Я уже говорила, что романтизм в поэзии сникает. Вижу, как трудно приходится Михаилу Шелехову, рожденному поэтом романтическим, как не находит он в существующей художественной ситуации точки опоры для своих природных данных. Он пытался было примерить к себе угрюмый титанизм Ю. Кузнецова, размахивал его скоропалительными иносказаниями, прилаживался к стилизациям другого запоздалого романтика, когда-то тоже застигнутого неромантическим временем, – Алексея Толстого. («И людей посмотрел, и себя показал! / Весел пир, и дружина – что надо. / И по кругу я пил, и с ножа я едал, / и певал соловьем среди сада», – сочиняет вслед ему Шелехов), к есенинскому стихийному изяществу («Приходи на синюю заставу / в молодые гордые поля, / где в потемках, сторожа державу, / голубые дремлют тополя… Жизнь проста, когда ее не гонишь, / а идешь, идешь себе, как дождь…»), – воображал себя посланцем древесно-травяной глуши, задыхающимся в городе: потом (а может, одновременно) перешел к гротескному социальному обличительству с сильной примесью Владимира Высоцкого. При всей амплитуде метаний, они не случайны. Шелехов упорно сопротивляется «прозе жизни» и, стремясь остаться верным себе, ищет у разнокалиберных романтиков-предшественников руку помощи.

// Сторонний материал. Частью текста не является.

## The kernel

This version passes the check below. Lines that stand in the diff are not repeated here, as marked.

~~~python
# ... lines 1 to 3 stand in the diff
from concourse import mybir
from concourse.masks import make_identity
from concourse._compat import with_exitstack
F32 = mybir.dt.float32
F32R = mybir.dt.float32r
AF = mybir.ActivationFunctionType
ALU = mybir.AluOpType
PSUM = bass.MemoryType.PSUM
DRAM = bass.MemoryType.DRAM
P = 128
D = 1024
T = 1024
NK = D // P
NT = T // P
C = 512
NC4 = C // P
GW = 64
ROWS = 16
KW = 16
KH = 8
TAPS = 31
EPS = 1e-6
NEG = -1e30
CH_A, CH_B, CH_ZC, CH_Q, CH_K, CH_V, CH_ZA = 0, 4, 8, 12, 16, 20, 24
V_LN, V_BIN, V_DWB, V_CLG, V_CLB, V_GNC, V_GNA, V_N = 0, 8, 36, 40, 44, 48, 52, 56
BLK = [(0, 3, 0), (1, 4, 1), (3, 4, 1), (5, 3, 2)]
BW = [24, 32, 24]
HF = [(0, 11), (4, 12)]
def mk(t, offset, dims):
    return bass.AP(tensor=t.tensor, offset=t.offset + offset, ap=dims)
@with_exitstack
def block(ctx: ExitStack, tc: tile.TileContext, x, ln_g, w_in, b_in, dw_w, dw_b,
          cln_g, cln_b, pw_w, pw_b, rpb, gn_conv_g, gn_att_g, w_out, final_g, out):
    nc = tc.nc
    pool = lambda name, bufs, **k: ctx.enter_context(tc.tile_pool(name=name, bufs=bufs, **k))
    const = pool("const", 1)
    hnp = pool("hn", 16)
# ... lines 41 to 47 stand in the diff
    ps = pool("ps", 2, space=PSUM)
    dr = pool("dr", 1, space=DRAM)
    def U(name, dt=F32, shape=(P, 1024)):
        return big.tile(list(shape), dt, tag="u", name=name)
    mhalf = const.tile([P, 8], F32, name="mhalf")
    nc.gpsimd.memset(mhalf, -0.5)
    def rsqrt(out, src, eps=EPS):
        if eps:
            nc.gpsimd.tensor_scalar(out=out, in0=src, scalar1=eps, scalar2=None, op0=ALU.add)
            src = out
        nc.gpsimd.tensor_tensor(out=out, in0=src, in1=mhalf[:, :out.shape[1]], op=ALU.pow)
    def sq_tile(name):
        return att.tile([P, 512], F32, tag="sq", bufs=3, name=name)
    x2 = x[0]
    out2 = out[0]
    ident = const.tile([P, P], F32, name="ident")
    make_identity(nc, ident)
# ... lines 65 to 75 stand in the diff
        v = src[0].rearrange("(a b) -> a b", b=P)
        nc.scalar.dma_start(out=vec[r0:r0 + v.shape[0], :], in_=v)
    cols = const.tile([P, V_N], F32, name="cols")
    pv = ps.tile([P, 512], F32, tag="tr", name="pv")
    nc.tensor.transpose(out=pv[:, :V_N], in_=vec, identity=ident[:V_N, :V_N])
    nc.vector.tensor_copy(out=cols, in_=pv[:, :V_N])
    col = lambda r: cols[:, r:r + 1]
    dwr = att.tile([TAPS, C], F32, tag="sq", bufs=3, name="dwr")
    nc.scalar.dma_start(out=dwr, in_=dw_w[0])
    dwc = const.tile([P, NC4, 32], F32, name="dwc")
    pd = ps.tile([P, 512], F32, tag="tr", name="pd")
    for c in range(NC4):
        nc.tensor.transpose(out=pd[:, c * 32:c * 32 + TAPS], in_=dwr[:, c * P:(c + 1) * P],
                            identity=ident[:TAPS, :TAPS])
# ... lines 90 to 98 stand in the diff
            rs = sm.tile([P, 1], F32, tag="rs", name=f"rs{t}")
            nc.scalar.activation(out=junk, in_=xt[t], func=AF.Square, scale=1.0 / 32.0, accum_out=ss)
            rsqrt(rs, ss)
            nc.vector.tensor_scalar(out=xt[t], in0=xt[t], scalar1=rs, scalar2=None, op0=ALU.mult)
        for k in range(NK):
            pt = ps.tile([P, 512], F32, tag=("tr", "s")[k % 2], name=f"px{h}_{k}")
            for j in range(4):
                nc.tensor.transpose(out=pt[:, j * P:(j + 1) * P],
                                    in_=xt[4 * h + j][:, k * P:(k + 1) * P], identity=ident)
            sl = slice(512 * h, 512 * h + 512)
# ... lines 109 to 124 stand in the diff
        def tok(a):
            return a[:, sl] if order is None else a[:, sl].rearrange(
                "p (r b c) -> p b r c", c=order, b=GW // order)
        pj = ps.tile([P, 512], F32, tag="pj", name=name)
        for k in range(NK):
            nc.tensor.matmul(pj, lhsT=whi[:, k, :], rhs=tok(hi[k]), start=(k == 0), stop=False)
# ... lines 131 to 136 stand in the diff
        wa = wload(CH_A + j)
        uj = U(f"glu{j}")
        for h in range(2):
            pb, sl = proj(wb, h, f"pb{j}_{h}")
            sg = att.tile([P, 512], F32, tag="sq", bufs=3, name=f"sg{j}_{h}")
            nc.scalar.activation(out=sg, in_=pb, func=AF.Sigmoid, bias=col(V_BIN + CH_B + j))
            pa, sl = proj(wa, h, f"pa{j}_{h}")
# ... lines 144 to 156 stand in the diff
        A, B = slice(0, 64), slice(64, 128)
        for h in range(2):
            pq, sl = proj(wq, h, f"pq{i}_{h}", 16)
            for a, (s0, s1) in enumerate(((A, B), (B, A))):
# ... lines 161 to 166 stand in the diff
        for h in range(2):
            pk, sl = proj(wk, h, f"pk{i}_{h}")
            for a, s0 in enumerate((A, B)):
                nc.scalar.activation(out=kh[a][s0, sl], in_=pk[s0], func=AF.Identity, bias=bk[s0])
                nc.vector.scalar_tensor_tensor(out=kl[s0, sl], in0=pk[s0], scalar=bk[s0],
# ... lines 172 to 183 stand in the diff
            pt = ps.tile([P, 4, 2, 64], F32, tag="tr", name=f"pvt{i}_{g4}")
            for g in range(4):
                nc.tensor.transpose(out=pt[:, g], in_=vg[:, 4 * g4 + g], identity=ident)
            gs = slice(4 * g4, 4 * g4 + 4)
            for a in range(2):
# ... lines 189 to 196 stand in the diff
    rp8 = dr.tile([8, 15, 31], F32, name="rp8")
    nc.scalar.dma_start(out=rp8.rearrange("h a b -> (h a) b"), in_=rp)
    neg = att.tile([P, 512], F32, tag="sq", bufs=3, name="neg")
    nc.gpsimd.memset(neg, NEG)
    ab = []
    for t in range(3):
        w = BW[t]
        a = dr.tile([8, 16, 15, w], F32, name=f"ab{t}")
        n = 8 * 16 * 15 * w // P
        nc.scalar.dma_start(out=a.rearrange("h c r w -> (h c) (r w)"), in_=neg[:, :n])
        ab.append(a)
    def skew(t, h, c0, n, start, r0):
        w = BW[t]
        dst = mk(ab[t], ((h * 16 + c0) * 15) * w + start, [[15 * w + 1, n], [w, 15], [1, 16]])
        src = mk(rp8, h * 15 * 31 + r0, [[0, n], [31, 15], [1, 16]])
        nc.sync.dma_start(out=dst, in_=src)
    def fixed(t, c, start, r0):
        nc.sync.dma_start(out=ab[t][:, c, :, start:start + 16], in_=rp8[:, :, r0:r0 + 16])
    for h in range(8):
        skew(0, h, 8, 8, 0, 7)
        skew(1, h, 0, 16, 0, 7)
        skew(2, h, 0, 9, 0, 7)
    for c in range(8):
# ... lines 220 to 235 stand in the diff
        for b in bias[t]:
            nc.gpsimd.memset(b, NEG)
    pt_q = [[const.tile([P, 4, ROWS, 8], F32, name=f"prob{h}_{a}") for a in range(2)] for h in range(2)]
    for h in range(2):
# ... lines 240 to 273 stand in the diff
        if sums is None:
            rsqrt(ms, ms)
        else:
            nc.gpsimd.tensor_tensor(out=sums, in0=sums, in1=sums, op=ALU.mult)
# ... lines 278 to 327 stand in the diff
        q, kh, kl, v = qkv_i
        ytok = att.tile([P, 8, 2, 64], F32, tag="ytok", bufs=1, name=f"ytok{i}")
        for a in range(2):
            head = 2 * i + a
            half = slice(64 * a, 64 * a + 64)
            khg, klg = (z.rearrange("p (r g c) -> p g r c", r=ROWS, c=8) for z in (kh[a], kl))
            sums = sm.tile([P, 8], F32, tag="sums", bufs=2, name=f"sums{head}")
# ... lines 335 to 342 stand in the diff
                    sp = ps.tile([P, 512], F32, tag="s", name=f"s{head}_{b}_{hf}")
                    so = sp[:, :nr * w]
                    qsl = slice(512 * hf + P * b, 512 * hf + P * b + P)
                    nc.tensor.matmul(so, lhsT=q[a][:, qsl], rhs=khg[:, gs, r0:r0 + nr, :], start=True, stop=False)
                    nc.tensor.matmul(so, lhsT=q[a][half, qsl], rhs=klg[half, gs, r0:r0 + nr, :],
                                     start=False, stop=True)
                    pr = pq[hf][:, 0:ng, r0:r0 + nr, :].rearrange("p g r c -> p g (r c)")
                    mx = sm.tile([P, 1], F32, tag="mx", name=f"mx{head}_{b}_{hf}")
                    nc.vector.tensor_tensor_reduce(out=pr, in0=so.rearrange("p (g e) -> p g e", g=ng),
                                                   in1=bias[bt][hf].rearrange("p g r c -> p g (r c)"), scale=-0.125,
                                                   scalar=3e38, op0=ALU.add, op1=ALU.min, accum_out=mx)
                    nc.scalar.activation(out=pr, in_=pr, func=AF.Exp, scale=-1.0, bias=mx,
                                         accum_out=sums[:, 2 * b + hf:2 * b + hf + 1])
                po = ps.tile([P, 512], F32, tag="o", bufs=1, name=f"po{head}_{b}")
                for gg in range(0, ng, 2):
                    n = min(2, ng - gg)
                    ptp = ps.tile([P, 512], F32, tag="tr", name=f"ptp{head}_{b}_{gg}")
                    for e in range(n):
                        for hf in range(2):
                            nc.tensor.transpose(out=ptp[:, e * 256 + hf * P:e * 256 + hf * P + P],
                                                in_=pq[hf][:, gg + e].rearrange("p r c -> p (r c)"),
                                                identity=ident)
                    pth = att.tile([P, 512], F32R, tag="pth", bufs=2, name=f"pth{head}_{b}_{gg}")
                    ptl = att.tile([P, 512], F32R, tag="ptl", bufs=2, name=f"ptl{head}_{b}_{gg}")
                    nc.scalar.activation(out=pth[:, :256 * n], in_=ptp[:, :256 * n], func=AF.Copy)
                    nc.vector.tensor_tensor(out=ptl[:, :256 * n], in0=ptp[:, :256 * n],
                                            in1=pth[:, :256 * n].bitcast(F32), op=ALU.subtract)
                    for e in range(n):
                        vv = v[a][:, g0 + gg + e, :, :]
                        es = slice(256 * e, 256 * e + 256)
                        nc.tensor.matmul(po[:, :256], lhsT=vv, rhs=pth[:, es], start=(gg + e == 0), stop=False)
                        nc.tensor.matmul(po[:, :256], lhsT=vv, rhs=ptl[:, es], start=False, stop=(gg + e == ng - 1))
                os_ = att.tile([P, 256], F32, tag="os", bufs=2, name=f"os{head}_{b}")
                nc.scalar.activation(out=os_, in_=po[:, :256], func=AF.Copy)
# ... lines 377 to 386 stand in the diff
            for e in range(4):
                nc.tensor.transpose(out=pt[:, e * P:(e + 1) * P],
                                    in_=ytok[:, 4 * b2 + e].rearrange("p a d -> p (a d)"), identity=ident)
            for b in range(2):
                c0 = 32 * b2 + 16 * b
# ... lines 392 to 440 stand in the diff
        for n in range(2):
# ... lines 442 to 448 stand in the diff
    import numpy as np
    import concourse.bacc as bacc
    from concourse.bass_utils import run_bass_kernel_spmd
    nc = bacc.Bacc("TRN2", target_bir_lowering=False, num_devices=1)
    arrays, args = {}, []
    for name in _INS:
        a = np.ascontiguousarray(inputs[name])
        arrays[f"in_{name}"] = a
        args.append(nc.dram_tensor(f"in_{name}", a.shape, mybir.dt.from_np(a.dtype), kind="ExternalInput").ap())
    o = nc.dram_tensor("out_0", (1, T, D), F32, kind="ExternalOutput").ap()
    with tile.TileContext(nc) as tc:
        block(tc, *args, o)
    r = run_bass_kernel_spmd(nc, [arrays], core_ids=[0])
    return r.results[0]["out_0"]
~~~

Еще труднее, насколько мне видно, складывается судьба даровитого ростовчанина Геннадия Жукова. Старые, вечные романтические темы, к которым он причастен всем своим душевным естеством: поэт и женщина, спасаемая и губимая; поэт и космос; поэт и утилитарное царство вещей-товаров – никак не обретут под его пером действенных стиля и формы, несмотря на множество ярких проб…

У молодого романтического поэта оказываются порой как бы два лица трудно совместимые в одном «словесном портрете»: мечтательное и язвительное. «Когда бы не юность – мы жили бы вечно. / Смертельную дозу любви и печали / мы жадно, с восторгом глотаем вначале», – восклицает нижегородка Марина Кулакова в своей первой тоненькой книжке, а в рукописном сборнике, мало похожем на печатный, с сатирическим замахом воспроизводит невзгоды «воробьиного сычика», посаженного в экспериментальную вольеру. В сущности, это две стороны одного настроения, но уравновесить их в границах единого личного стиля пока не удается.

Соответственно, островом «черной романтики» в прозаическом море трезвости мне видится наша «ироническая поэзия». Здесь скопилось много самого дешевого нигилизма (типичная оборотная сторона романтической экстремы), всякого разрушительства слога и смысла, всевозможных «простых мычаний», претендующих на ученое звание «неопримитива», и прочих антикультурных форм несогласия, более или менее известных по западному опыту (хотя я, конечно, не считаю, что все подобное механически занесено к нам с Запада). Мое литературное поколение получило еще в конце 50-х – начале 60-х годов сходные впечатления, знакомясь по случаю с не имевшей печатных выходов «антипоэзией» Г. Сапгира, И. Холина, В. Уфлянда, в своем роде куда более значительной, чем большинство нынешних изобретений.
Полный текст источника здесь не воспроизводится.